[Task input — start]

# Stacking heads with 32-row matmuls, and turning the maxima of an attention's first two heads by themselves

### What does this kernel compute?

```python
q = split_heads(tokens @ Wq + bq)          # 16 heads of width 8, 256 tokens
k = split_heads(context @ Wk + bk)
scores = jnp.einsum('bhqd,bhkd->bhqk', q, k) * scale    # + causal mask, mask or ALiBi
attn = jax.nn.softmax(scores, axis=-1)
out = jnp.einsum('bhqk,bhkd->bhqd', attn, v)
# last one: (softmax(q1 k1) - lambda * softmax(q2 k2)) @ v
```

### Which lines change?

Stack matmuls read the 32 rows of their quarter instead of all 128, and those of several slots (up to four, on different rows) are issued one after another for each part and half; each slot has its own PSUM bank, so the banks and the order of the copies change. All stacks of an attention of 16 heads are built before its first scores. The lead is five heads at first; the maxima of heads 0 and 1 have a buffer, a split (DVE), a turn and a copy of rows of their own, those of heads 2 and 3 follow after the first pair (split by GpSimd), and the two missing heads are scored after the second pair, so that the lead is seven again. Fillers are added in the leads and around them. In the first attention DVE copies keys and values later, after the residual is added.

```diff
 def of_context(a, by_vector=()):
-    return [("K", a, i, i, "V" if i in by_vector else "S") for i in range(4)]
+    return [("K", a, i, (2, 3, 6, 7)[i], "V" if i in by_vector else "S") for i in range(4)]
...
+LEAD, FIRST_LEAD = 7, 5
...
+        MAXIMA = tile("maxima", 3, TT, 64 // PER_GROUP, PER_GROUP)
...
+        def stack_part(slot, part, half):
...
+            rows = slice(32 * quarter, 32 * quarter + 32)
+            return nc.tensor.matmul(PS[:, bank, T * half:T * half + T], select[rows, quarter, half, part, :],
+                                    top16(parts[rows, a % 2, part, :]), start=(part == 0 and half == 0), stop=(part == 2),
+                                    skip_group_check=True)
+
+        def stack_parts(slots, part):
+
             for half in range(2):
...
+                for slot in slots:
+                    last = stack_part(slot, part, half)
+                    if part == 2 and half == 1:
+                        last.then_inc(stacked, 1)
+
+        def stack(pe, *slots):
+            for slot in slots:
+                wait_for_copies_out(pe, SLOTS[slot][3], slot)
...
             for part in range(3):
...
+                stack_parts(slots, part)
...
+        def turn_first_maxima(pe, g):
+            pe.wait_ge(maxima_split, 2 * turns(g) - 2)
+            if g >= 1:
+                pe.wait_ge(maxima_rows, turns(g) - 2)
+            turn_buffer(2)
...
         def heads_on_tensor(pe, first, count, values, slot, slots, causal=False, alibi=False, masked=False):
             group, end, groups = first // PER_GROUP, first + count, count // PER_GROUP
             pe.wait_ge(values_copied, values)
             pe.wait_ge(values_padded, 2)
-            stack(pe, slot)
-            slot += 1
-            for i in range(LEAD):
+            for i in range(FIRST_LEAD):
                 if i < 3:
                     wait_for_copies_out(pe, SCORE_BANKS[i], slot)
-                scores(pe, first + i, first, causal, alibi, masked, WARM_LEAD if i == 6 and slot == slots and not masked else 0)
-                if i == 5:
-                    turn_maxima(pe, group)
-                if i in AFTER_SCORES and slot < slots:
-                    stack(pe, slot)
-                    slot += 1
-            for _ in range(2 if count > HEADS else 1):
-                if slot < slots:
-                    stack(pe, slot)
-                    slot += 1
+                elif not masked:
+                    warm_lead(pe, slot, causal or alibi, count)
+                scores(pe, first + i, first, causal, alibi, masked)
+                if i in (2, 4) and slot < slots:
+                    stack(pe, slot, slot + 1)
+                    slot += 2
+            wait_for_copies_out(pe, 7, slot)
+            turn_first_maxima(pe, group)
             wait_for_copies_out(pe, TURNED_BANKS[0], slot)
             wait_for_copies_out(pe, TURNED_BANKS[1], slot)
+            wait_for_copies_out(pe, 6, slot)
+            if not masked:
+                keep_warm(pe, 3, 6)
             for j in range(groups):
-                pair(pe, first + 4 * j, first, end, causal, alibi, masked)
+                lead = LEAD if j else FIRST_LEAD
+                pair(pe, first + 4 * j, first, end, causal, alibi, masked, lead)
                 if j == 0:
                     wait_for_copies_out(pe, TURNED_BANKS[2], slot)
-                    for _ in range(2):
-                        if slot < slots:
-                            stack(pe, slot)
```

[Task input — finish]
[Task input — start]

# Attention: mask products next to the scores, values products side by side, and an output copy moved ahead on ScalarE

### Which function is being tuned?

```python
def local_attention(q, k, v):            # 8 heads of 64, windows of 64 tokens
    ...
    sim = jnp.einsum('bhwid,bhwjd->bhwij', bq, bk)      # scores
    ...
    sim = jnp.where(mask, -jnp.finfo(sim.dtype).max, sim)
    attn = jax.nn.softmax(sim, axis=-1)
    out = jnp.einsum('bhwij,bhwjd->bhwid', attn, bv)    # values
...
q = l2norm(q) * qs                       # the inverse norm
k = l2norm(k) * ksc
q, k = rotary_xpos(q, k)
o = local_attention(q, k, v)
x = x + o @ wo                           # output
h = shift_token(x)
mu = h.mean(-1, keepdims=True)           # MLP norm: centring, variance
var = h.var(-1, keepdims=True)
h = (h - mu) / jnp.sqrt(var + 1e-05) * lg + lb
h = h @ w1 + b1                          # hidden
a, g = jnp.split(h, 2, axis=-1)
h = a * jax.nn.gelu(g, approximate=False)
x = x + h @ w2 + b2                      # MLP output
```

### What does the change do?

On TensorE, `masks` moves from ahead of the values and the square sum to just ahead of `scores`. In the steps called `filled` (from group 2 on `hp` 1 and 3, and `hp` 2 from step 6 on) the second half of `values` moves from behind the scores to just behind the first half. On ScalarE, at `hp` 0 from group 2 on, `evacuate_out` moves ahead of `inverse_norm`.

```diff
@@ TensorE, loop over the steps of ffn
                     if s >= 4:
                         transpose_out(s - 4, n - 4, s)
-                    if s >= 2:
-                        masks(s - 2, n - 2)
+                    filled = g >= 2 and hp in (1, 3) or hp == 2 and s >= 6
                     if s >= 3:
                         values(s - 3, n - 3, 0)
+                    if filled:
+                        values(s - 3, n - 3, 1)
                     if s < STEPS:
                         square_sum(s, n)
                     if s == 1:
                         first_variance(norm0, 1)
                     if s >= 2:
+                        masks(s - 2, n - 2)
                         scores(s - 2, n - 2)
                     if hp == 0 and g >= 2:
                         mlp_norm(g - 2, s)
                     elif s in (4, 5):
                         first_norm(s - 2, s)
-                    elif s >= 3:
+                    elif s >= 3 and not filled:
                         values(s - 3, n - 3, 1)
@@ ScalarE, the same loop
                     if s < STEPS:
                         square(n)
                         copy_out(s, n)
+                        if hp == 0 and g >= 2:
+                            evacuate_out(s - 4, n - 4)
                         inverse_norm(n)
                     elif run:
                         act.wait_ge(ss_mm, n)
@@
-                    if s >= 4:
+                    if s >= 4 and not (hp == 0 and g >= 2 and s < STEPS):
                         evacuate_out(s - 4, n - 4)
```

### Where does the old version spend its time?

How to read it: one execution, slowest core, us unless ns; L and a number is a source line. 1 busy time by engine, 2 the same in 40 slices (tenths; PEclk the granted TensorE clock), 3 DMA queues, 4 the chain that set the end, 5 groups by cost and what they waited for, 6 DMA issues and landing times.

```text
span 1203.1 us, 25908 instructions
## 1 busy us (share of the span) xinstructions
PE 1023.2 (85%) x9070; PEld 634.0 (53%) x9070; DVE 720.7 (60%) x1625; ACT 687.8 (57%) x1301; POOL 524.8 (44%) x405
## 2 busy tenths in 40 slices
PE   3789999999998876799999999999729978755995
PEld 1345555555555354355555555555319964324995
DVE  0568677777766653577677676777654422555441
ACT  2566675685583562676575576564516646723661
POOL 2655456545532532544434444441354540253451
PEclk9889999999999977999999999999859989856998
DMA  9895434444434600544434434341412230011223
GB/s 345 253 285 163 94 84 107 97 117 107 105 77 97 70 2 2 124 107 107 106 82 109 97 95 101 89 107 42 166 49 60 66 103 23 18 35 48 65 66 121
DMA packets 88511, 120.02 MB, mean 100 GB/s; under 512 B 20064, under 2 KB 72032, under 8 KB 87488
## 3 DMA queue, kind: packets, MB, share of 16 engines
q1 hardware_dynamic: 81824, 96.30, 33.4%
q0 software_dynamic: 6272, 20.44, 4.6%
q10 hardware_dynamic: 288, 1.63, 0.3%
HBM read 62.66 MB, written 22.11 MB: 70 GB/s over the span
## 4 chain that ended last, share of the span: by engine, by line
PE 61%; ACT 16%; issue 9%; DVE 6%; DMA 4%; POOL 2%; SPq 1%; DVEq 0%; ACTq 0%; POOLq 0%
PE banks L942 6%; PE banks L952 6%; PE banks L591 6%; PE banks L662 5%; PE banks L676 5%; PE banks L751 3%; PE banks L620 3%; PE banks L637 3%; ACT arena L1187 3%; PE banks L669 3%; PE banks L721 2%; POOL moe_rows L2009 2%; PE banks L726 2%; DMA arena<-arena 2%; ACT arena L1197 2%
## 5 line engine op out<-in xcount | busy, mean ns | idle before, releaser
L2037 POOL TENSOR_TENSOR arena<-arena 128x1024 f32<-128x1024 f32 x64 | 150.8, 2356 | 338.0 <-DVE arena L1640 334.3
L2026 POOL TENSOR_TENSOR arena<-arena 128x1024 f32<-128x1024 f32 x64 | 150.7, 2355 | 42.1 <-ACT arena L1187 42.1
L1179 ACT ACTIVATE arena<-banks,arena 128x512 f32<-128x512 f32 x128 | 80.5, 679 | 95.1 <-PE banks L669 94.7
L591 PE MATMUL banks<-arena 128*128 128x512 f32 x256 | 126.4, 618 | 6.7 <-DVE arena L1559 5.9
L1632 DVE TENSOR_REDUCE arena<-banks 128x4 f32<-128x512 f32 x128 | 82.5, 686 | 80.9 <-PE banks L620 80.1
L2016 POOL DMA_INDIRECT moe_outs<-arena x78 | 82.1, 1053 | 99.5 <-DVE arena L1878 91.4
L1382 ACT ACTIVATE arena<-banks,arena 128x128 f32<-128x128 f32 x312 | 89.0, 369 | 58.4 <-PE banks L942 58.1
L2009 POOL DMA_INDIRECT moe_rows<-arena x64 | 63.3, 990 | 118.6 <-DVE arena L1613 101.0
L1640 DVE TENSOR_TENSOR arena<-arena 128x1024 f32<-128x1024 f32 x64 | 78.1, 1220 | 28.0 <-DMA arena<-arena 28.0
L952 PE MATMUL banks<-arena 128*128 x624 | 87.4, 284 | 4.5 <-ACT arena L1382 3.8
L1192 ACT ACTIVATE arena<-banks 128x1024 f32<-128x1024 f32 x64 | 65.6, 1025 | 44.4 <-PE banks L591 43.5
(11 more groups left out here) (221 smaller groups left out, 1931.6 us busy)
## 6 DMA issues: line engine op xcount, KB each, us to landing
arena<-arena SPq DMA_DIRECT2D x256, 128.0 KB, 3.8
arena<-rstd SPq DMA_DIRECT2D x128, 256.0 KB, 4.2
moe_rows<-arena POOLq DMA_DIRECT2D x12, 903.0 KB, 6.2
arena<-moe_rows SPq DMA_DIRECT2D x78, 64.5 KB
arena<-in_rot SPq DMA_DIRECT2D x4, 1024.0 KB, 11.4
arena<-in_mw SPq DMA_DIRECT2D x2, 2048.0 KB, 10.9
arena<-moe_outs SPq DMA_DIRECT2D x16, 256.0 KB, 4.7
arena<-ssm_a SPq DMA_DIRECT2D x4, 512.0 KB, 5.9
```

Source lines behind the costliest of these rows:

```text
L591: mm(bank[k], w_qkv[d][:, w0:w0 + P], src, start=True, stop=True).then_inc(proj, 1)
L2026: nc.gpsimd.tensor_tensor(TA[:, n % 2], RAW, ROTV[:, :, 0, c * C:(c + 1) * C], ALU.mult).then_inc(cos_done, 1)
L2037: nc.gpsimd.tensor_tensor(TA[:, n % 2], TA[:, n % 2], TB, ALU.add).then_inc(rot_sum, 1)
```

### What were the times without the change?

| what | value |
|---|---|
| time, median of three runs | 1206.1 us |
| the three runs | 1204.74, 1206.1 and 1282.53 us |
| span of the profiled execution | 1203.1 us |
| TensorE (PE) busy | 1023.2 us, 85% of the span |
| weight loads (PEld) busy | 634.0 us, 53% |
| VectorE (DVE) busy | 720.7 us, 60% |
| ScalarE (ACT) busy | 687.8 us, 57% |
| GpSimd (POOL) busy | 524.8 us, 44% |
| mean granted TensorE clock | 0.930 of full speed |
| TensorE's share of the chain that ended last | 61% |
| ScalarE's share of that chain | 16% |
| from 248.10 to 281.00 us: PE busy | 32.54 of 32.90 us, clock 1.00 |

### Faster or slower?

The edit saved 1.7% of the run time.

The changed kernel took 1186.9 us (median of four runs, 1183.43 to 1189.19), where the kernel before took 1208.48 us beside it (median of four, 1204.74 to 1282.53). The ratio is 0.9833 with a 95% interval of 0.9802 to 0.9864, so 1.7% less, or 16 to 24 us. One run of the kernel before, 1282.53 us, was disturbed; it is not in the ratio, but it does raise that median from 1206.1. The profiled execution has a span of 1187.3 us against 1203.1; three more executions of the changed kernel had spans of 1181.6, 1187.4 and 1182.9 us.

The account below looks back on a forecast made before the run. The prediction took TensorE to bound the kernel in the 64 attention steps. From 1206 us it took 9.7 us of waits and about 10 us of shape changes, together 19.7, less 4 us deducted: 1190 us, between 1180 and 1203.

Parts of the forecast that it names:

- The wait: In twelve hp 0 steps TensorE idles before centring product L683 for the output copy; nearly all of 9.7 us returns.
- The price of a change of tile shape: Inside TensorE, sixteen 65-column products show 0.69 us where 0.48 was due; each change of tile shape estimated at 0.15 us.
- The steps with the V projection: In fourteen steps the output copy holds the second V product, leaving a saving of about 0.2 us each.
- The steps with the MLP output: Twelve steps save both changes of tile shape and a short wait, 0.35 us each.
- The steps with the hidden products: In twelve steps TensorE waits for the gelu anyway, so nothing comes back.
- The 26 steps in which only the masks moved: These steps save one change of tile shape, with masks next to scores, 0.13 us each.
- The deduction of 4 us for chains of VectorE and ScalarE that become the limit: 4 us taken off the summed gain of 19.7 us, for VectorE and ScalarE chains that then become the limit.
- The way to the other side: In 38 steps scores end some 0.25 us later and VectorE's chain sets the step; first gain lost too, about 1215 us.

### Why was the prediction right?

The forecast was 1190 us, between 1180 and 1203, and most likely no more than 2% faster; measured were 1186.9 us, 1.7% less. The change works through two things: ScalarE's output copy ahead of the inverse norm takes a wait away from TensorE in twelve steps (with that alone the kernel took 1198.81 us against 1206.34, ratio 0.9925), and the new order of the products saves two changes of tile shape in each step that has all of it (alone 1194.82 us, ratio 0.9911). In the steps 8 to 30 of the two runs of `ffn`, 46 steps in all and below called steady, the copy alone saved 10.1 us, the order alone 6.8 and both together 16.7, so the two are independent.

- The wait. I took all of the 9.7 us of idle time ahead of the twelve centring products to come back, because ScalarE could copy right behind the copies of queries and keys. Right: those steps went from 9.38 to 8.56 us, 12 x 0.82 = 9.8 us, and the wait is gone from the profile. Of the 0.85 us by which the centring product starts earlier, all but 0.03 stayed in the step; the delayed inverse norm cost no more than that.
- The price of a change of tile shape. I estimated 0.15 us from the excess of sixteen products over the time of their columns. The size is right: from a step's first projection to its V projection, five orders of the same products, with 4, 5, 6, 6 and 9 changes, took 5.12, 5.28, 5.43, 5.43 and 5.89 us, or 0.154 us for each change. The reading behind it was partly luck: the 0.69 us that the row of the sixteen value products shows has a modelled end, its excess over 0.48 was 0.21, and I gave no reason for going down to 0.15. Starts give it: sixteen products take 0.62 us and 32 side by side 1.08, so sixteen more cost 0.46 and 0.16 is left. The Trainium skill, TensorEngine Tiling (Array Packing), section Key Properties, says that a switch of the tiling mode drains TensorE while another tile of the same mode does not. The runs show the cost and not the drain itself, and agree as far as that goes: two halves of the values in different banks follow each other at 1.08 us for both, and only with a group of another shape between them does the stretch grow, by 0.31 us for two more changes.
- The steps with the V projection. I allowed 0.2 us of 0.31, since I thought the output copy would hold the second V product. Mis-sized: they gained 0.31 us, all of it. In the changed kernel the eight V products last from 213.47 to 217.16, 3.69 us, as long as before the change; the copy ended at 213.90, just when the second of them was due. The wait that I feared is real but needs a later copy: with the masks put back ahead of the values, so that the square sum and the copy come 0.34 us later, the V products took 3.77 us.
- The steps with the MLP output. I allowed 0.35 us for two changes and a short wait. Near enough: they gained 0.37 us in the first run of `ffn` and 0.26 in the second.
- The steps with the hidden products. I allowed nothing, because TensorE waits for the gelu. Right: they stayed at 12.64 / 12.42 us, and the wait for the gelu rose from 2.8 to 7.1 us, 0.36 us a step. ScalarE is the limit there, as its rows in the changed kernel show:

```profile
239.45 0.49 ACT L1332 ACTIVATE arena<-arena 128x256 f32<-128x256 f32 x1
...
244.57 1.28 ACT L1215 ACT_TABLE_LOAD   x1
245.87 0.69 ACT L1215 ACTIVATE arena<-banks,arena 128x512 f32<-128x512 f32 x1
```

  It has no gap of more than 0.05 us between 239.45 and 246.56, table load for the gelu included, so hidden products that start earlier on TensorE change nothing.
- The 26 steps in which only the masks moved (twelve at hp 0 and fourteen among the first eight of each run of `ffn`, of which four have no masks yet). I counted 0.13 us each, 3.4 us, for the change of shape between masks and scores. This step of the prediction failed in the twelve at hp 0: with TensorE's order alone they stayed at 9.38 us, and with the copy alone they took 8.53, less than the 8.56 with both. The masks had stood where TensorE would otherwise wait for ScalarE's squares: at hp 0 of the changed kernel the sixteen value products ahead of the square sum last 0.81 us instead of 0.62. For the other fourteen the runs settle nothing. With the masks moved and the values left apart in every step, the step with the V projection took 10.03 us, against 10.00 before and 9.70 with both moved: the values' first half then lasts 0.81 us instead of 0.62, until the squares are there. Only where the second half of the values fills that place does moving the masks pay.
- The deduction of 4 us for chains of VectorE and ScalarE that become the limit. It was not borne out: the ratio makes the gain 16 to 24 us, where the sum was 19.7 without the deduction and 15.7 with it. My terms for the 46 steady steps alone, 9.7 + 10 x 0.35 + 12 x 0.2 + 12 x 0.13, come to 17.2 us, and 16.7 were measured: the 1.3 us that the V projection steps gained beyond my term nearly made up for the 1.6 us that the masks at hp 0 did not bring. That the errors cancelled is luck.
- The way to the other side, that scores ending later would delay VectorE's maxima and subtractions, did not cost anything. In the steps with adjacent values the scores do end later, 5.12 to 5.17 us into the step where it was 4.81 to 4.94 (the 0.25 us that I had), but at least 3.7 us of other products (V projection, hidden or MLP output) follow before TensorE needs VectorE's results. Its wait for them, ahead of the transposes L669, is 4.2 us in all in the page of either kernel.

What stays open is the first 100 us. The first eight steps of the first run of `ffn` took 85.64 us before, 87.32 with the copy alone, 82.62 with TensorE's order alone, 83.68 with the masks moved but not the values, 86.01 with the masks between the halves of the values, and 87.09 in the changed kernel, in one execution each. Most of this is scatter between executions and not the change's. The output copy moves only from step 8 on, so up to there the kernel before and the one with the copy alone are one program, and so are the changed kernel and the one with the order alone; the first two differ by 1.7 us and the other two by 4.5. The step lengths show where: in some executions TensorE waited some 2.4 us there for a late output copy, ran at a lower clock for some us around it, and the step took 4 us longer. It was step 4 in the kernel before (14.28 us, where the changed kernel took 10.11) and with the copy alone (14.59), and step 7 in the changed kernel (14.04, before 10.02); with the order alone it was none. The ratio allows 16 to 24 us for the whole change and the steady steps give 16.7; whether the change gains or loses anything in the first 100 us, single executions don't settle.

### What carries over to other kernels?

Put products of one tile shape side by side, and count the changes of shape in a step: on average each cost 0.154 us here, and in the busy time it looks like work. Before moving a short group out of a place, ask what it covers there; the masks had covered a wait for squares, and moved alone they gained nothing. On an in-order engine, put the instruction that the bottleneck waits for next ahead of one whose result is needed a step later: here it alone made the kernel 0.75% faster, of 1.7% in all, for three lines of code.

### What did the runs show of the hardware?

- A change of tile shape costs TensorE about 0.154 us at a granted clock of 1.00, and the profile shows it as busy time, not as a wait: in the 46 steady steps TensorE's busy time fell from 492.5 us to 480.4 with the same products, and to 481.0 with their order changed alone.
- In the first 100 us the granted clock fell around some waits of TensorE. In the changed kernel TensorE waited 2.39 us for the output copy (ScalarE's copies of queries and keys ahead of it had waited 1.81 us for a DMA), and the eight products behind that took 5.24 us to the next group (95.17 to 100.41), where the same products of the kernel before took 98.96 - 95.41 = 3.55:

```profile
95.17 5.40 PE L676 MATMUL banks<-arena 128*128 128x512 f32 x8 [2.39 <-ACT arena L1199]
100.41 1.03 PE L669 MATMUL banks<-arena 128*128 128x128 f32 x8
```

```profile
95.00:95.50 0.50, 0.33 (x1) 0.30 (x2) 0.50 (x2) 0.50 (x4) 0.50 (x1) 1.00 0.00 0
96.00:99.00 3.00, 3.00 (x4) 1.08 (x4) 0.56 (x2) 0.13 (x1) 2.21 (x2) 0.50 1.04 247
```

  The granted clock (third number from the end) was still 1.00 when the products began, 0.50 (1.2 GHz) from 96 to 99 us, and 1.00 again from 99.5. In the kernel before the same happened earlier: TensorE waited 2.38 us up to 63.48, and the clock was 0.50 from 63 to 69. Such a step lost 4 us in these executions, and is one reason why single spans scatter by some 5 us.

[Task input — finish]

All lines above between those holding "# Stacking heads" and "### Which lines change?", inclusive, must be set down unchanged, and no other line may be included.

# Stacking heads with 32-row matmuls, and turning the maxima of an attention's first two heads by themselves

### What does this kernel compute?

```python
q = split_heads(tokens @ Wq + bq)          # 16 heads of width 8, 256 tokens
k = split_heads(context @ Wk + bk)
scores = jnp.einsum('bhqd,bhkd->bhqk', q, k) * scale    # + causal mask, mask or ALiBi
attn = jax.nn.softmax(scores, axis=-1)
out = jnp.einsum('bhqk,bhkd->bhqd', attn, v)
# last one: (softmax(q1 k1) - lambda * softmax(q2 k2)) @ v
```

### Which lines change?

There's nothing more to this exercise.